The Health Impact Fund (HIF) is a proposed new way of paying for pharmaceutical innovation. The HIF would incentivize the development and delivery of new medicines by paying for performance. All pharmaceutical firms worldwide would have the option of registering new medicines with the HIF. By registering, a firm agrees to provide its drug at cost anywhere it is needed, and in exchange for foregoing the normal profits from drug sales, the firm is rewarded based on the HIF’s assessment of the actual global health impact of the drug. Governments and other donors would finance the HIF.
The Health Impact Fund is designed to bridge an access-to-medicine gap created by the current system of medical research and development. Currently, the only way for pharmaceutical firms to recoup their substantial investments on research and development is to charge high prices for their drugs. Firms have incentives to focus on drugs that sell, rather than drugs that have the largest health impact. This system works well when these categories overlap, but it fails for diseases that are widespread primarily among the poor. For effective medicines to be widely accessible, prices need to be low, but low prices don't encourage innovation.
The HIF will provide long-term, stable incentives to solve this problem. By paying for assessed health impact, the HIF will create a new stream of funding for research that is not currently financially feasible. In addition, the HIF gives firms incentives to ensure that drugs actually reach and are correctly used by the patients who need them. (top)

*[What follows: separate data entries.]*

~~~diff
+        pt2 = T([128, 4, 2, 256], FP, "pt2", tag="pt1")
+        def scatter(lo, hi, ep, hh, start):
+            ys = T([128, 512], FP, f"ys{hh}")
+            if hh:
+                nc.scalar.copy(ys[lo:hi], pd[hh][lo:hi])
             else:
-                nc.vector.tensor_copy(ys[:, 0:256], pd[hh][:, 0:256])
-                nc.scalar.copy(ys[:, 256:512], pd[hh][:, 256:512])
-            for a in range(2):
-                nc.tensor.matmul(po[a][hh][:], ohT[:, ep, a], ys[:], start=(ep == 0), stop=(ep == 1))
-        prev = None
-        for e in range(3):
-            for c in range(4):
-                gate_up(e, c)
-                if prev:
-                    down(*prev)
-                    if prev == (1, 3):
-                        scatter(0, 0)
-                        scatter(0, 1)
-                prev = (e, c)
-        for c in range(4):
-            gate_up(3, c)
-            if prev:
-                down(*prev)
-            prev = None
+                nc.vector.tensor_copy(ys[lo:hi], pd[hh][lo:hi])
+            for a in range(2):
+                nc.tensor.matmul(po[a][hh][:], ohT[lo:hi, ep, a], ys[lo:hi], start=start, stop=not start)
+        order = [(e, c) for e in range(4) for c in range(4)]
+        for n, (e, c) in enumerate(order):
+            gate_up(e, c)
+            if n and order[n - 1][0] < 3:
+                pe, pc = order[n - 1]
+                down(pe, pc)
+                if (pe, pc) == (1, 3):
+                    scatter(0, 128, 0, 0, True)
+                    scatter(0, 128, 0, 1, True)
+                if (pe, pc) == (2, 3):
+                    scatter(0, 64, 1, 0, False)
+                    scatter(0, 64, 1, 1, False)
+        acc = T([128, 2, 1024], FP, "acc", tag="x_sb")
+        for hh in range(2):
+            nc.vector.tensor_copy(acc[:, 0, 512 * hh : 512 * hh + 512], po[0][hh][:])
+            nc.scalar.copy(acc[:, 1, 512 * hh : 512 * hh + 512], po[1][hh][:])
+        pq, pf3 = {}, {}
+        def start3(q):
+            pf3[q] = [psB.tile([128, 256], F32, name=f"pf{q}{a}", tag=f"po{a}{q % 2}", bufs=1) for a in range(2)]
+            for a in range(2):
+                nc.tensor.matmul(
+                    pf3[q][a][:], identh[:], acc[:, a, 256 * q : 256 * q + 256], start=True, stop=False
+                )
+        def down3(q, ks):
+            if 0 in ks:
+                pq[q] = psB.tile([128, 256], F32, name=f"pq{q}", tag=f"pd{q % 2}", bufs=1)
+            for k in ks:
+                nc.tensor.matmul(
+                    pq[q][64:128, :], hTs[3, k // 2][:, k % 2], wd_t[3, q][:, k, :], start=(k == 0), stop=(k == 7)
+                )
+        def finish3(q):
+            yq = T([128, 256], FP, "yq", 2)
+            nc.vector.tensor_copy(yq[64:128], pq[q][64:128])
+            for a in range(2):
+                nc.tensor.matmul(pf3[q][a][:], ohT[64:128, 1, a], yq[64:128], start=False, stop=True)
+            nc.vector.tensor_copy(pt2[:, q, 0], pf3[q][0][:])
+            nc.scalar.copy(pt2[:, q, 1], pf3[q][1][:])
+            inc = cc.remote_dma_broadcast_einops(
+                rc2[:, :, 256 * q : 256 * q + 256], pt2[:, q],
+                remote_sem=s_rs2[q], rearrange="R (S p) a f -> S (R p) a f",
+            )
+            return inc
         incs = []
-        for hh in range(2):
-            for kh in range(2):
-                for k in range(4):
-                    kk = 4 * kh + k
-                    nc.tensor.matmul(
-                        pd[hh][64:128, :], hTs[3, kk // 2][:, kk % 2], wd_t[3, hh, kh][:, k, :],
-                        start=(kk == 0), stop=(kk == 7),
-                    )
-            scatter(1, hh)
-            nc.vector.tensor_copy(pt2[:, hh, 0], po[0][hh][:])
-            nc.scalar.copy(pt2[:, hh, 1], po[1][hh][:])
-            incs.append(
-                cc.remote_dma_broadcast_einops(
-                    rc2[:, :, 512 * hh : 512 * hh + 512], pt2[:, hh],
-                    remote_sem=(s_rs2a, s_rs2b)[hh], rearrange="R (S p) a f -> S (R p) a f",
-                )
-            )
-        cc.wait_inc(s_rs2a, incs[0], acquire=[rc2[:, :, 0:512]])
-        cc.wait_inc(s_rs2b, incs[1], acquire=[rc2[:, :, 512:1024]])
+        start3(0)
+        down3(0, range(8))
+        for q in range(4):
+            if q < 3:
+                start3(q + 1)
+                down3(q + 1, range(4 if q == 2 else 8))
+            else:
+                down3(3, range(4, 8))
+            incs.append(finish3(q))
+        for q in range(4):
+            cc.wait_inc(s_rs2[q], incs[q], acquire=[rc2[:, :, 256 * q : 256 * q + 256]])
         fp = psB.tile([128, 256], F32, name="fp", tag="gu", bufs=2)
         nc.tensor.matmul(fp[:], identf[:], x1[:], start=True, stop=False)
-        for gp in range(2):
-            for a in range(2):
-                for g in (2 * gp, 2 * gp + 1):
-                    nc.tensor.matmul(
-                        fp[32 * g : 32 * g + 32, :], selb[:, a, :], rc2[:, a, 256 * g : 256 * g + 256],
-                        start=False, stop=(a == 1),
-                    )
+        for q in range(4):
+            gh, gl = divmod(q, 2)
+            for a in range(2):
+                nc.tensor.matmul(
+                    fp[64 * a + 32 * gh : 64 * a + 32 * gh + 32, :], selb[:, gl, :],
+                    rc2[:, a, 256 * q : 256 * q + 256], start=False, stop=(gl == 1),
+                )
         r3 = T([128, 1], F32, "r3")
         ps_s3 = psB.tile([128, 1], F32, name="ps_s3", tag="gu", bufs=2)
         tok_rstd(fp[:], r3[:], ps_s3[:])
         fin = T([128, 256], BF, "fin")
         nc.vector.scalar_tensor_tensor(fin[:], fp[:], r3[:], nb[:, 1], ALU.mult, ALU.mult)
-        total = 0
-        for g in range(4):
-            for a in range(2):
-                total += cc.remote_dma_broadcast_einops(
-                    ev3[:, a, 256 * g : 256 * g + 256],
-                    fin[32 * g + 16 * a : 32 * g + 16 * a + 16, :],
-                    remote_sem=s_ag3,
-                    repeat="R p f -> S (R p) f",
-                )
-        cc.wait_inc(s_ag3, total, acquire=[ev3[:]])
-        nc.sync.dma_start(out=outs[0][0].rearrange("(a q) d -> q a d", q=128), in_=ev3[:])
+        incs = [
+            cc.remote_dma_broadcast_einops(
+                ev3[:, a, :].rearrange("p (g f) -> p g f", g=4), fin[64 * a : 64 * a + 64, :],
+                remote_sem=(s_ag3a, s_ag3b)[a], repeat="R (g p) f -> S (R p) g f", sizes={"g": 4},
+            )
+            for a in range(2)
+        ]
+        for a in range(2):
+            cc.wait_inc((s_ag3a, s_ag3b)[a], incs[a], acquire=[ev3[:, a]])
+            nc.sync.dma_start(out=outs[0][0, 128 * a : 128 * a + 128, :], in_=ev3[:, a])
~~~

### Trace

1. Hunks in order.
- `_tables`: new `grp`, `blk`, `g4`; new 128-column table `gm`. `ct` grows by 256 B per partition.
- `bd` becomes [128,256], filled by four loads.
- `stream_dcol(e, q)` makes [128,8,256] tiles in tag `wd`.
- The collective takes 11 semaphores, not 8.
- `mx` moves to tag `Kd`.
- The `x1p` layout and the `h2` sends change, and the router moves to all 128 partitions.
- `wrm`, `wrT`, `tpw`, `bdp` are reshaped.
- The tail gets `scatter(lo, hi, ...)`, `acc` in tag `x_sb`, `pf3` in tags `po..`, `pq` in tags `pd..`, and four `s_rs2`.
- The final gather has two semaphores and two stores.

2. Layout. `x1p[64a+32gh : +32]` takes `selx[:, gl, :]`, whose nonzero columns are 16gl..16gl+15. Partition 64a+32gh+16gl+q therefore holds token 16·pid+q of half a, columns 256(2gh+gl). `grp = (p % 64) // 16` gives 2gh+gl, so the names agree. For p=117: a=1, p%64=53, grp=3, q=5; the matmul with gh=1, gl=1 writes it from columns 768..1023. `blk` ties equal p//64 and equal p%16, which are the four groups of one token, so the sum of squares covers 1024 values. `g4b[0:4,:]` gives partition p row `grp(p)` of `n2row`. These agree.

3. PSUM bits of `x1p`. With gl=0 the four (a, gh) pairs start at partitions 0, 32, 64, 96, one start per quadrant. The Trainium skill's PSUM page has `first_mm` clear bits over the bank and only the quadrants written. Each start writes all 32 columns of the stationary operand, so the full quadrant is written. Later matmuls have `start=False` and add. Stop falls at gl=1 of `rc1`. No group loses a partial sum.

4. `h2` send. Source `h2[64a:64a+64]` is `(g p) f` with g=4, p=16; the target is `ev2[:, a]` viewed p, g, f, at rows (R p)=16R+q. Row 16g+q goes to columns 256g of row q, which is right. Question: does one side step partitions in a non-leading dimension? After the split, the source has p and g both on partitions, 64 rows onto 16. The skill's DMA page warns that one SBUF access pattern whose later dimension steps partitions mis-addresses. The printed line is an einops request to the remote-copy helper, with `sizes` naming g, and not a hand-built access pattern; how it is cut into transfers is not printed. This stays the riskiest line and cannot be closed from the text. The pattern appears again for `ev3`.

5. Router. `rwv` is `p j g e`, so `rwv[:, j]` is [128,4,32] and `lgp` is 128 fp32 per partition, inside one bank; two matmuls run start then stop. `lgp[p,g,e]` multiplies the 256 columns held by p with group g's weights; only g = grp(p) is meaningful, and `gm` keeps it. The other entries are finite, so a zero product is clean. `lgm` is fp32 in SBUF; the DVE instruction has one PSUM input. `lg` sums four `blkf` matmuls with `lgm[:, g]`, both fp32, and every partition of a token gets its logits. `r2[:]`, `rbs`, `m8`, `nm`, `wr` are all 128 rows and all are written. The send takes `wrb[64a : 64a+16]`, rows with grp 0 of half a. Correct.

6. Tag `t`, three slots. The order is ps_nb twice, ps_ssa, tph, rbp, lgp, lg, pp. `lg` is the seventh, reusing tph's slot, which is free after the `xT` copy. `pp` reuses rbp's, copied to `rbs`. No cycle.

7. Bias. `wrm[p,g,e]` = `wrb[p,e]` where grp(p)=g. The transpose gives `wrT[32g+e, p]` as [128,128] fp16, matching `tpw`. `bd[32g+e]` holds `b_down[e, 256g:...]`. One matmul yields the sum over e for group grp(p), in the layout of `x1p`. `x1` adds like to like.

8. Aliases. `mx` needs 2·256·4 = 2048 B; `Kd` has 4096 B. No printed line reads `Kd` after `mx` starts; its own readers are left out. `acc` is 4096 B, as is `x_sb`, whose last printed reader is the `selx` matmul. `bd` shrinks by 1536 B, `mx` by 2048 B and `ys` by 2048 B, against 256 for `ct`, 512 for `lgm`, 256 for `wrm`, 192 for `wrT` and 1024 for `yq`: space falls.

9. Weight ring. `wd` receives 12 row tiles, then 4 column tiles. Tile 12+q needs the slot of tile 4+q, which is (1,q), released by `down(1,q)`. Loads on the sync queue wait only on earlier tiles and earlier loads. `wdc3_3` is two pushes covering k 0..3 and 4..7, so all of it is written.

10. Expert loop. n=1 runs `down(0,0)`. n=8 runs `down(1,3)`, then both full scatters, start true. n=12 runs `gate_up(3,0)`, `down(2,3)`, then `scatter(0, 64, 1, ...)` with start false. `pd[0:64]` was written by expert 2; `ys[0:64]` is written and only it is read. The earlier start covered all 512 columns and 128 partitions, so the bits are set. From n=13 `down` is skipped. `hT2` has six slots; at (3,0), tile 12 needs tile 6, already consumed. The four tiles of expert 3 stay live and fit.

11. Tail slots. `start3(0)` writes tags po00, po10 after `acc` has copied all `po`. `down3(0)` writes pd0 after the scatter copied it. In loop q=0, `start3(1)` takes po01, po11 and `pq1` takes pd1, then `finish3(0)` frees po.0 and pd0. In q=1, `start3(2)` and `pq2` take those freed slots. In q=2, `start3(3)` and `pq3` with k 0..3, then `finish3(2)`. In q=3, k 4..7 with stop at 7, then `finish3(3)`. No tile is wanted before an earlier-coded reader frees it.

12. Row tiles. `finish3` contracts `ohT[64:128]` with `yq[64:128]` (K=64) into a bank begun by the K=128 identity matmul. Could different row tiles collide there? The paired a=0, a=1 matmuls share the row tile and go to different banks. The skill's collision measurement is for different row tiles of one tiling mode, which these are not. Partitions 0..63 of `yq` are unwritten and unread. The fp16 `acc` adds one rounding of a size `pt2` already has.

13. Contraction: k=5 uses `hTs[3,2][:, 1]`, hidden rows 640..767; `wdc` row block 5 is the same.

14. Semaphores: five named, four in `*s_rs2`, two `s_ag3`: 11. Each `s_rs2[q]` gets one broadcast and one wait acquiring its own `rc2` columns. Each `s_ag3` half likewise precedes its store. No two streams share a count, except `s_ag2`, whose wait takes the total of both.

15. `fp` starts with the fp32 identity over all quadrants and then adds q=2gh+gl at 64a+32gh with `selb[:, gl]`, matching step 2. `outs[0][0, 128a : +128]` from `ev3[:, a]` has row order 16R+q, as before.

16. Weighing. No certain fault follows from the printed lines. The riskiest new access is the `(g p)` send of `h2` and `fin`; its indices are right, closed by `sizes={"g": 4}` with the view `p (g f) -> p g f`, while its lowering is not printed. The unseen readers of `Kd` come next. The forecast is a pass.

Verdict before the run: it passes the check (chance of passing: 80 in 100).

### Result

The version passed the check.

What are the origins of the Health Impact Fund proposal?
Many people have contributed intellectually and in many practical ways to the development of the HIF proposal. The proposal continues to be explored, improved and refined by the thoughtful suggestions and criticisms of people of various backgrounds. For a full exposition of the development of the HIF proposal and the key thinkers who contributed to the creation of the idea, please see The Origins of the Health Impact Fund. (top)
I’d like to help. How can I get involved?
The most important way you can help is to read about the proposal and spread the word such as through editorials, articles, and blog posts. We are a tax-exempt nonprofit organization in the United States, and we are welcome contributions. You can also attend one of our many events around the world. If you have specialized skills and would like to talk about more ways you can help, please send us an email. (top)
Is the HIF currently operational?
No, the HIF is currently a proposal. We are working to implement one or more pilots of the health impact metric and the reward mechanism. More detail on next steps is available here. (top)
How can I receive HIF medicine?
Right now, you can’t. When they are available, HIF medicines will be distributed through the same channels as other medicines: private and public pharmacies, individual and national health insurance, nonprofit health organizations, and so on. (top)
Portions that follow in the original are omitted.